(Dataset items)
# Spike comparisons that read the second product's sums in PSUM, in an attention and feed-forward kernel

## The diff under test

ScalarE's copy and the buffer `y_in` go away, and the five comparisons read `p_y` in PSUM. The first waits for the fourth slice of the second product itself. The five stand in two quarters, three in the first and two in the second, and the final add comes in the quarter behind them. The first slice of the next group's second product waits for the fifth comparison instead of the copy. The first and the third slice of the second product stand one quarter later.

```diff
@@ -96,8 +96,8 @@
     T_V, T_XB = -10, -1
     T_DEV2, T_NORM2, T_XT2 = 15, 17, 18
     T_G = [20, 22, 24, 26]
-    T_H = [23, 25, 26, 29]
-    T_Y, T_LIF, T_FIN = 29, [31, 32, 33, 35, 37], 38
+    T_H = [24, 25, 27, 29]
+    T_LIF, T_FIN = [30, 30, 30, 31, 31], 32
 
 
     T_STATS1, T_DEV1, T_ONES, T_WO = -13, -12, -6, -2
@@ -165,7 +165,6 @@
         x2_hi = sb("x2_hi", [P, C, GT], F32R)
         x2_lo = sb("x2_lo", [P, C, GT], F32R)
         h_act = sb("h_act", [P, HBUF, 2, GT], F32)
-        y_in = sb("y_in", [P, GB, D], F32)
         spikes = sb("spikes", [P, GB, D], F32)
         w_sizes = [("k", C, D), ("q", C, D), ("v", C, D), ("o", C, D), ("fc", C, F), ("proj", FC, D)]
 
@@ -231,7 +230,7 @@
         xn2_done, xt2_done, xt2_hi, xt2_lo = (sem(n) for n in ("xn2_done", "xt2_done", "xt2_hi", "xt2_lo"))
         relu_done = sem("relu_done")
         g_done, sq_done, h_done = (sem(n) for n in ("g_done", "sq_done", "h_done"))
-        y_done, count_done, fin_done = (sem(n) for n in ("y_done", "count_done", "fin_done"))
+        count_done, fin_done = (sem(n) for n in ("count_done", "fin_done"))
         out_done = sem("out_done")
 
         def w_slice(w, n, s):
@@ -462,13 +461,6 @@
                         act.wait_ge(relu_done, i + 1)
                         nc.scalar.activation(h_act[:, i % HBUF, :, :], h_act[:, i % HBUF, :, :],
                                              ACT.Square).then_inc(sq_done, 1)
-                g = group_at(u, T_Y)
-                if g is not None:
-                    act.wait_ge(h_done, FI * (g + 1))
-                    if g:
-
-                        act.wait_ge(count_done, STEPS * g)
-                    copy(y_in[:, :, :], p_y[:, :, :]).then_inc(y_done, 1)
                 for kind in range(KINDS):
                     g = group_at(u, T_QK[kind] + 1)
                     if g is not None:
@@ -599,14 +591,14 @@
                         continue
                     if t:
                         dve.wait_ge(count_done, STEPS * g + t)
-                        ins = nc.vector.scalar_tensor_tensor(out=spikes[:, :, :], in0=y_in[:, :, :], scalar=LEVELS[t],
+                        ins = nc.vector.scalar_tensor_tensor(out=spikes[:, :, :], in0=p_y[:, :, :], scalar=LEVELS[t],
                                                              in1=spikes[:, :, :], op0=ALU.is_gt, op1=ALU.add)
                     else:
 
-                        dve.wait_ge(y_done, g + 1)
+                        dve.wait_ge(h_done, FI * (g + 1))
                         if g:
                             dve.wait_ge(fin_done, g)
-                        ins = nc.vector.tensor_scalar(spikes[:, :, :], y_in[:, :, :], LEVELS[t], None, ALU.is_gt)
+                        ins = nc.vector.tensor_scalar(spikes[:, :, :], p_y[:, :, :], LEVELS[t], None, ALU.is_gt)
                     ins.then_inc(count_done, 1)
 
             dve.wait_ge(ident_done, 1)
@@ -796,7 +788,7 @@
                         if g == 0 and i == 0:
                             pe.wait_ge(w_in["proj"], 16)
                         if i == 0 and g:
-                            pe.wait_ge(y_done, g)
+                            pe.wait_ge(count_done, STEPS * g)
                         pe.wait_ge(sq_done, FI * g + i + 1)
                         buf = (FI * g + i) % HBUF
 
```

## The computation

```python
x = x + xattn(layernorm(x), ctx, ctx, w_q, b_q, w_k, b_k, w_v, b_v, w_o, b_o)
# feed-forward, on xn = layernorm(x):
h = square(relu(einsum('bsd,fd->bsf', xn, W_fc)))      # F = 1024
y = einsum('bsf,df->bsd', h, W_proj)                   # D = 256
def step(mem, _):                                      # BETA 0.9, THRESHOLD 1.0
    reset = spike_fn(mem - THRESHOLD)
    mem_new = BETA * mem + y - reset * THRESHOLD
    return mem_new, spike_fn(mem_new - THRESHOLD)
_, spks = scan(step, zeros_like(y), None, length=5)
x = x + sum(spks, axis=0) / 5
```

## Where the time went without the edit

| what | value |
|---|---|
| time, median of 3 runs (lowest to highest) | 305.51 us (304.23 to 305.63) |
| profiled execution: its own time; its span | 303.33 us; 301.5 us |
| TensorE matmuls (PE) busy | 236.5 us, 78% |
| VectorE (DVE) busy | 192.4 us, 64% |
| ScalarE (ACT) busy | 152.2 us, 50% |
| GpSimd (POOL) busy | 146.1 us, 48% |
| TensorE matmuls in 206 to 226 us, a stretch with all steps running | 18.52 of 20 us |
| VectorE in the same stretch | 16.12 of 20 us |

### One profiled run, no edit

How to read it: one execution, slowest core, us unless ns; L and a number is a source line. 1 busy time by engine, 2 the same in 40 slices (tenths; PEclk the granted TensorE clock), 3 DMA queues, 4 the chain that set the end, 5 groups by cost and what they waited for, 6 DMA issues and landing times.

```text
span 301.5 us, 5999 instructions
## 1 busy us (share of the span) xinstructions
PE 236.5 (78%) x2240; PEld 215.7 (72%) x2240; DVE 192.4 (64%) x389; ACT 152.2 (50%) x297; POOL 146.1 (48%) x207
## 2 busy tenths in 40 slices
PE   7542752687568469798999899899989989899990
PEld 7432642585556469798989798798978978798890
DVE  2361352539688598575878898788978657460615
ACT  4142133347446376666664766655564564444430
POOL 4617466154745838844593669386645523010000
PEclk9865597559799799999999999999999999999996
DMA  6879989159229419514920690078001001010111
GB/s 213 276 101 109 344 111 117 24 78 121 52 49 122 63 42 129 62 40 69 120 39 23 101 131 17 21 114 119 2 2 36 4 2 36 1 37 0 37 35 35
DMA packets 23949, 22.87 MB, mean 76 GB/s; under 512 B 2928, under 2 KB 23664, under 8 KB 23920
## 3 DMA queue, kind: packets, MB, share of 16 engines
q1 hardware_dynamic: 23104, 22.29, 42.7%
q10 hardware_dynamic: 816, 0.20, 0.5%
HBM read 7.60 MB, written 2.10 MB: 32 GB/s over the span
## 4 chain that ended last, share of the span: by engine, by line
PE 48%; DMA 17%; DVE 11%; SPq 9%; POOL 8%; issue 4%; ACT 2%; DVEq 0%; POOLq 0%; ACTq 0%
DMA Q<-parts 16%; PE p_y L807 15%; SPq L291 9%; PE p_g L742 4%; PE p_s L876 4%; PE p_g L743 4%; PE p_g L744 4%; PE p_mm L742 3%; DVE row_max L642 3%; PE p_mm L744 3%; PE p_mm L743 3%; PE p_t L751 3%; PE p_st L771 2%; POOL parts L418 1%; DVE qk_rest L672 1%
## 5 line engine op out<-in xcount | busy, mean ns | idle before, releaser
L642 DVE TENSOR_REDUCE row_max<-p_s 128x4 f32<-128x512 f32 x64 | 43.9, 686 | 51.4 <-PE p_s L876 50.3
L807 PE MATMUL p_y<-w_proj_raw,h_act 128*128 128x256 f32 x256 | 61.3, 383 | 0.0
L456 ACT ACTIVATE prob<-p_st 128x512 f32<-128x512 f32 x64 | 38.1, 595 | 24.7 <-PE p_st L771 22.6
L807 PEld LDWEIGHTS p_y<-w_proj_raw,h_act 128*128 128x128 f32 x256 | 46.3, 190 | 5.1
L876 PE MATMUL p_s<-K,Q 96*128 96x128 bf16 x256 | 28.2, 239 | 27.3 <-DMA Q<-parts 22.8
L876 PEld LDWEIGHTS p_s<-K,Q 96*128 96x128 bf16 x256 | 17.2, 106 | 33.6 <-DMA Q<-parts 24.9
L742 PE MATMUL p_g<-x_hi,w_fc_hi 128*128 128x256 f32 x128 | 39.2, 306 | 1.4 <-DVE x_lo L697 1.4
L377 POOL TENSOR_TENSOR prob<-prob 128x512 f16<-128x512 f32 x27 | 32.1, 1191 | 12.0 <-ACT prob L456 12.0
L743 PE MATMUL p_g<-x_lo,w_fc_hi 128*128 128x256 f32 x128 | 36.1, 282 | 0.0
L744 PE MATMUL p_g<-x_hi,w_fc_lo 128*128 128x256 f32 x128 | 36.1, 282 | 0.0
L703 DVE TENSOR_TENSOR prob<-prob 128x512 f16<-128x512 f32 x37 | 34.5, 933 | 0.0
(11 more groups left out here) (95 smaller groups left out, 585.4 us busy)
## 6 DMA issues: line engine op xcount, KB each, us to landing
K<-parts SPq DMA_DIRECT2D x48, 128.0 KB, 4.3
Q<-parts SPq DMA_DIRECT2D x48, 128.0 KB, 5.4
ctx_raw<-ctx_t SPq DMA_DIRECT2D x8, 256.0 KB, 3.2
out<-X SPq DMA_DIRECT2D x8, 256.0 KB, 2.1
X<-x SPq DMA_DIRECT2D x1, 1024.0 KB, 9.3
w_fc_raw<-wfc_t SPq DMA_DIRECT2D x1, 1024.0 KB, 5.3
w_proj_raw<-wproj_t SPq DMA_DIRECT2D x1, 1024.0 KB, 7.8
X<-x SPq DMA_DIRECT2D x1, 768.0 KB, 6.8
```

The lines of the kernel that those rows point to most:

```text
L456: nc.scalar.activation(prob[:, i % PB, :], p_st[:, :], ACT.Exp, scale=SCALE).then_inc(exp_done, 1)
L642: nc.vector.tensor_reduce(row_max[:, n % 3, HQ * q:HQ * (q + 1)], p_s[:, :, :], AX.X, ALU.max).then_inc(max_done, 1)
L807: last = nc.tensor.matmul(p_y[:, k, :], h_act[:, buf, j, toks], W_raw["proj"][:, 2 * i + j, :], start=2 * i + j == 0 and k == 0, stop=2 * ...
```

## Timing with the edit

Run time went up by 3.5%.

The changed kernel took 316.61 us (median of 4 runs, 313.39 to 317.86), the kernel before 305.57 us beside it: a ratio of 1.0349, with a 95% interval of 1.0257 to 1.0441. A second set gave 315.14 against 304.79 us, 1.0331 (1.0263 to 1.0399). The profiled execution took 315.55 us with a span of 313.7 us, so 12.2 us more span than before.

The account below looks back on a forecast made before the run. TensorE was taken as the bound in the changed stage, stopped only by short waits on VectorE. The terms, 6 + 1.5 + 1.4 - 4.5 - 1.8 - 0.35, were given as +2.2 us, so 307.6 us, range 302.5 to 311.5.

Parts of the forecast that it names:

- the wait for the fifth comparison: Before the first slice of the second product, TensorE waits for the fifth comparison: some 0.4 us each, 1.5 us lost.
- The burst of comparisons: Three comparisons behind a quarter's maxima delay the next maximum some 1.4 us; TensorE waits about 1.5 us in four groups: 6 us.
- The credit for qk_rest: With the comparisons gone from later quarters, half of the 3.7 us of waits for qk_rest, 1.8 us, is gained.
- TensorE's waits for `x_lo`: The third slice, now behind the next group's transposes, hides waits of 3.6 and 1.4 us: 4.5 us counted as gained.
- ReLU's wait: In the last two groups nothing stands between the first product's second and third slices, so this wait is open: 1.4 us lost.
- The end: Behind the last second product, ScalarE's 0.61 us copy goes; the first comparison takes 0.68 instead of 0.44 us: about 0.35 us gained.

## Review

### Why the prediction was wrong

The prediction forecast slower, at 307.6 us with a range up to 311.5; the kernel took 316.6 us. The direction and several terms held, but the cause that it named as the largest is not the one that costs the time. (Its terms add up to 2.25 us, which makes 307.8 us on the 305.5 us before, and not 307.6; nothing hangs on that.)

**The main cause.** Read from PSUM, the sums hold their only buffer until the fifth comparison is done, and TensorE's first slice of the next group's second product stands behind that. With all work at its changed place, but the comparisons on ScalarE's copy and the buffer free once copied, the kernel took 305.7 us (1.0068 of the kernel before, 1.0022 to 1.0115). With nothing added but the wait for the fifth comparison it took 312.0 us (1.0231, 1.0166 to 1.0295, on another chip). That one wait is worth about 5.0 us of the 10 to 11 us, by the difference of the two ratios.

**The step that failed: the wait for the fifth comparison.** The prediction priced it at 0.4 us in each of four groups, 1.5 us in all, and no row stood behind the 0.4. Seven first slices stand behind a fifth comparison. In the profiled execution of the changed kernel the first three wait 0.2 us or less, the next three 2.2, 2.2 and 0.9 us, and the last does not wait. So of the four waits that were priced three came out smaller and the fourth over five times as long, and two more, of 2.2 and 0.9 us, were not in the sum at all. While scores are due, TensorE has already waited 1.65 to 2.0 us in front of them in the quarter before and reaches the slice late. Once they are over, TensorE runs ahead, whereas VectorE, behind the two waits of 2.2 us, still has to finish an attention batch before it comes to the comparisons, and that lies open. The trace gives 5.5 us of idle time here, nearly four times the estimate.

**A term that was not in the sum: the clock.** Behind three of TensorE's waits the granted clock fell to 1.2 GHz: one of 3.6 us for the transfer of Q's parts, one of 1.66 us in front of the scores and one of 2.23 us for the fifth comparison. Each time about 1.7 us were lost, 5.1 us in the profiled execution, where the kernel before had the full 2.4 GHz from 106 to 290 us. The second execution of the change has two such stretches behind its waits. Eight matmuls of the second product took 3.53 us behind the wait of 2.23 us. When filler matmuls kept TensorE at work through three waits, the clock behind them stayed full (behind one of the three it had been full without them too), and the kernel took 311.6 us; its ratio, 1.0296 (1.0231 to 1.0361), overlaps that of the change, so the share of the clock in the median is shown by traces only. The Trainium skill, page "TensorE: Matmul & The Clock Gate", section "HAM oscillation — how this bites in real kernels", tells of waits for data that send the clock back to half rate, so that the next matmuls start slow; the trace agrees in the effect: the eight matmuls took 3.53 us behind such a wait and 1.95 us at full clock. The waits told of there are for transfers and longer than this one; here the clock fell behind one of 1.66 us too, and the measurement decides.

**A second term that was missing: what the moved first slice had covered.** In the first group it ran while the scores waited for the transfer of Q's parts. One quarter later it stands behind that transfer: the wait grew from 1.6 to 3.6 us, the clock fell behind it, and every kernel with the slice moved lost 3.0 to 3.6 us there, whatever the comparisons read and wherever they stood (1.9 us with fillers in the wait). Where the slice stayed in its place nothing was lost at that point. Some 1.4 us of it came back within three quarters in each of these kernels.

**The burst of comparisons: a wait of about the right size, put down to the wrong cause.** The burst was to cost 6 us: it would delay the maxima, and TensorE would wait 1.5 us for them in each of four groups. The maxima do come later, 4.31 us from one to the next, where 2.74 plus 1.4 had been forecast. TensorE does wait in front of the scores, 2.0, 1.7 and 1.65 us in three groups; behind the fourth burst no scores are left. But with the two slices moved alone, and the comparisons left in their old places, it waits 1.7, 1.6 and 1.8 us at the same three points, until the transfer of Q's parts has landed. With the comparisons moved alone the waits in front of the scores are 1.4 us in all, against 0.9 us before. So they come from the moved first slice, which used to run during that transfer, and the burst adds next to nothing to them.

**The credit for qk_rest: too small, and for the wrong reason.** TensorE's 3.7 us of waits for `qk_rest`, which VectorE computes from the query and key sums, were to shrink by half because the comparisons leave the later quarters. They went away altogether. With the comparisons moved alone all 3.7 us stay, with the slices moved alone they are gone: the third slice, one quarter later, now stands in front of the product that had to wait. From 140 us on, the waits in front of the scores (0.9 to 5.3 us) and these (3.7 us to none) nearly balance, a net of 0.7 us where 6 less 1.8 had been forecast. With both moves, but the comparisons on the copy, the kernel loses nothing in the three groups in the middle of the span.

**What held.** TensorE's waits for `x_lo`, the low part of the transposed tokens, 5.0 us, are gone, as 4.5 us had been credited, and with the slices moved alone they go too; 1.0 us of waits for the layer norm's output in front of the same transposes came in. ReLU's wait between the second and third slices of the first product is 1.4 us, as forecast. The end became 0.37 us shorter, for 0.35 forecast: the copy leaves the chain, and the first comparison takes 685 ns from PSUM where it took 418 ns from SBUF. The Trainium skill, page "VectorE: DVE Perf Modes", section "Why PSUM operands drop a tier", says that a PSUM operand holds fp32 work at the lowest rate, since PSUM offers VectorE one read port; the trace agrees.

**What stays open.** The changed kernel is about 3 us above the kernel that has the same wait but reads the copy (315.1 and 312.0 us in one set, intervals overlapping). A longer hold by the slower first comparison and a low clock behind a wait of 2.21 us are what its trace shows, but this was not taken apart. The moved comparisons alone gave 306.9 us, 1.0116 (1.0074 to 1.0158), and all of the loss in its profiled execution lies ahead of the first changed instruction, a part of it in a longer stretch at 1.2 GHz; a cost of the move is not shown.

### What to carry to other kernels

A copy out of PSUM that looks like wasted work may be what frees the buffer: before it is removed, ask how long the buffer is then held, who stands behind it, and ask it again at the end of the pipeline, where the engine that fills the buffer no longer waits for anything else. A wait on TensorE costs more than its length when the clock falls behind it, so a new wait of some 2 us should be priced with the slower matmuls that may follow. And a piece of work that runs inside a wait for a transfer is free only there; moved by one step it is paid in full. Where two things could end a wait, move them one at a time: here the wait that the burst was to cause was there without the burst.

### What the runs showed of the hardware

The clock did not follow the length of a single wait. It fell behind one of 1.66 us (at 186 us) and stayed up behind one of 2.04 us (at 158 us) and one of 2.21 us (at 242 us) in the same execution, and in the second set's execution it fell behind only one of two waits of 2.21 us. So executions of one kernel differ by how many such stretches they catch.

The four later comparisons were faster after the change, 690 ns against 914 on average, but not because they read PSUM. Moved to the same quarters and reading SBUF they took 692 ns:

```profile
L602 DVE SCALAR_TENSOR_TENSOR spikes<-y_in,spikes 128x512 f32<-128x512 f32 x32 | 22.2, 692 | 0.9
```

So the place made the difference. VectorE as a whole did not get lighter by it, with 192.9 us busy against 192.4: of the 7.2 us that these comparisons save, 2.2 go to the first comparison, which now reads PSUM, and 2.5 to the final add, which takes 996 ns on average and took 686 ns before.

--

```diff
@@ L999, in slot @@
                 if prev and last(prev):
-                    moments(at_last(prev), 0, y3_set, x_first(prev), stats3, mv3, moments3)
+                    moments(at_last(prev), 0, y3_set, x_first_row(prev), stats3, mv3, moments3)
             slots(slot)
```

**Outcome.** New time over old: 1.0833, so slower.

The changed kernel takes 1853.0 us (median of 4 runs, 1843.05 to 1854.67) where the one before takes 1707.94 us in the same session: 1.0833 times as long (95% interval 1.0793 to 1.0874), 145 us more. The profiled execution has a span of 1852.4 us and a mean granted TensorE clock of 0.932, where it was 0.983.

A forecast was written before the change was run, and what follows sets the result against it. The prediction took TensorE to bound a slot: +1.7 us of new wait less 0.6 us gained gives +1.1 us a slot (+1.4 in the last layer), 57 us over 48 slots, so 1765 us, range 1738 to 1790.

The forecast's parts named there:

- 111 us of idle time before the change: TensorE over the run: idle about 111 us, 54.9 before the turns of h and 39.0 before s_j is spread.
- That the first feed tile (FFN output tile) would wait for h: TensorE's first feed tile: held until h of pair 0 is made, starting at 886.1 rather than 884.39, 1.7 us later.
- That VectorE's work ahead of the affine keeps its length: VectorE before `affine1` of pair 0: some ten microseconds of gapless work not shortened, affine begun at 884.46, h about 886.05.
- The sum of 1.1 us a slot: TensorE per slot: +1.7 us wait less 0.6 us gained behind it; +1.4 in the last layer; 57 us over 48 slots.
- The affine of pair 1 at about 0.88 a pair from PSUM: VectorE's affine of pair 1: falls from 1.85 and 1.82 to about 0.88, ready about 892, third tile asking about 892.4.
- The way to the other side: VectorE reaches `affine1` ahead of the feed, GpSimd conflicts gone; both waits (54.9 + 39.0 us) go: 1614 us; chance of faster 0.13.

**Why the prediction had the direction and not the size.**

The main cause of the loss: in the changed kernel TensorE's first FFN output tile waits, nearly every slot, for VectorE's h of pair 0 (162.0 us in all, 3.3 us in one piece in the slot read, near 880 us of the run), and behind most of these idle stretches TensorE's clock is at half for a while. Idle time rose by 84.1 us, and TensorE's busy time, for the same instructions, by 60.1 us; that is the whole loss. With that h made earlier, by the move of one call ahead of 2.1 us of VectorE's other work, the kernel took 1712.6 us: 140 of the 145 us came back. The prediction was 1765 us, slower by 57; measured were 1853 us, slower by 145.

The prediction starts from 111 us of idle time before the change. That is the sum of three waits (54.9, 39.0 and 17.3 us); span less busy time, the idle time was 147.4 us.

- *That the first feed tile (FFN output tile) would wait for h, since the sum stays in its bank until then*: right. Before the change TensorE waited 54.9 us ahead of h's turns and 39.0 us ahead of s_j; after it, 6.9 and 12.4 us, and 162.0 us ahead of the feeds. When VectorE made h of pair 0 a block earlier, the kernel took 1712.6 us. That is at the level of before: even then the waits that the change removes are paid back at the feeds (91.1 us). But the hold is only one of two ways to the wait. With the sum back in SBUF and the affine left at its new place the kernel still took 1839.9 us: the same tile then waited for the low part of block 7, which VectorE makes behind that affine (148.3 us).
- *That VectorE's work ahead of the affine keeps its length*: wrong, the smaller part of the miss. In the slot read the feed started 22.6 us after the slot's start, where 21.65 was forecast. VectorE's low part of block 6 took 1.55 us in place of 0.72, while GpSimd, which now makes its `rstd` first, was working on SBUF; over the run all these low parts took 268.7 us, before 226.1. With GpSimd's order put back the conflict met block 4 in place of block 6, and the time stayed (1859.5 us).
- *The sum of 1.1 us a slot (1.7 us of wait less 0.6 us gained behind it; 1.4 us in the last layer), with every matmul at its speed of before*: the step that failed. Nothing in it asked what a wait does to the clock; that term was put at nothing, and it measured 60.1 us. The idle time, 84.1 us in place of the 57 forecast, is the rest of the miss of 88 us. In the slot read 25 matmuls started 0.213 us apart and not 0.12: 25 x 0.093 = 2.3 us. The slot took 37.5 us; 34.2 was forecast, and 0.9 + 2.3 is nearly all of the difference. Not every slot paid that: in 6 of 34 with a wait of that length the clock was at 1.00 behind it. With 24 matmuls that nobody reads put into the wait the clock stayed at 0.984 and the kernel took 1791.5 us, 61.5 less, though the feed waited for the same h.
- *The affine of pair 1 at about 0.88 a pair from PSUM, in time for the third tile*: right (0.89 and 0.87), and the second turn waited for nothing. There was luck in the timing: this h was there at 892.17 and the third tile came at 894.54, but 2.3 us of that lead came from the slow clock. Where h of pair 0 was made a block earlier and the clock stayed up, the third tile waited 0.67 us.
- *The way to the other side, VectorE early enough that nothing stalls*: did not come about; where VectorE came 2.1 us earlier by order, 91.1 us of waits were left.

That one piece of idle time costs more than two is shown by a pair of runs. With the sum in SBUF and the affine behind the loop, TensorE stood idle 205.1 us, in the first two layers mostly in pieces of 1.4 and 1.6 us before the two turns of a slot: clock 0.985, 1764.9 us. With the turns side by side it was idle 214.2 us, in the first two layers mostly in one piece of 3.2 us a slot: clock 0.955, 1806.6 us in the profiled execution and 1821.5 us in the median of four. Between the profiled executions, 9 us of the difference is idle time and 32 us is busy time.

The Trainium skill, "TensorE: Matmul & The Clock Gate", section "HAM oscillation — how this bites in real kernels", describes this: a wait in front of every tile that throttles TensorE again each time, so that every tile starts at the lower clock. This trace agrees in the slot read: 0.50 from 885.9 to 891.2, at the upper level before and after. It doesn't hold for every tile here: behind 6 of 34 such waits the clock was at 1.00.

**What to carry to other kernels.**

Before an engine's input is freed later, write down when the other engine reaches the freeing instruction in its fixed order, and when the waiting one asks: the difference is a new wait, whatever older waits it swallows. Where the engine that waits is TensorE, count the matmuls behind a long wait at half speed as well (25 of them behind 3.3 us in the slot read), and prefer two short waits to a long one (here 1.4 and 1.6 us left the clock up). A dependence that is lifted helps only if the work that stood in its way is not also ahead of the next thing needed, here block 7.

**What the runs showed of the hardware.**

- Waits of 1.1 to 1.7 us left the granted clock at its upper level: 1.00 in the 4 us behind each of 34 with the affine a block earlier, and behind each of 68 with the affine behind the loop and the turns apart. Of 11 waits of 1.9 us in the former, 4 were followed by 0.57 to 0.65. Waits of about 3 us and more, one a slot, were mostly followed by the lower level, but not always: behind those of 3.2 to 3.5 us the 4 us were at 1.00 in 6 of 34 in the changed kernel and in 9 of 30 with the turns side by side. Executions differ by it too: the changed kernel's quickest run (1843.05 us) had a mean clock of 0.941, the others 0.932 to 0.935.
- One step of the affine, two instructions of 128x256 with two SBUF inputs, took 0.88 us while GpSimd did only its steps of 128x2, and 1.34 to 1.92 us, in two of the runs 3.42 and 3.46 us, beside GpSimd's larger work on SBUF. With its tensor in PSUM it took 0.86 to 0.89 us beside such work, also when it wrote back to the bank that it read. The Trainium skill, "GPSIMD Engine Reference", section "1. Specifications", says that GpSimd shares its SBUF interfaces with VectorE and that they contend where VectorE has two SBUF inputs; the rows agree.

Work required:
The answer is the lines above between the line holding "- The sum of" and the line holding "- The way to", inclusive, each written out exactly, and no others.

Task solution:
- The sum of 1.1 us a slot: TensorE per slot: +1.7 us wait less 0.6 us gained behind it; +1.4 in the last layer; 57 us over 48 slots.
- The affine of pair 1 at about 0.88 a pair from PSUM: VectorE's affine of pair 1: falls from 1.85 and 1.82 to about 0.88, ready about 892, third tile asking about 892.4.
- The way to the other side: VectorE reaches `affine1` ahead of the feed, GpSimd conflicts gone; both waits (54.9 + 39.0 us) go: 1614 us; chance of faster 0.13.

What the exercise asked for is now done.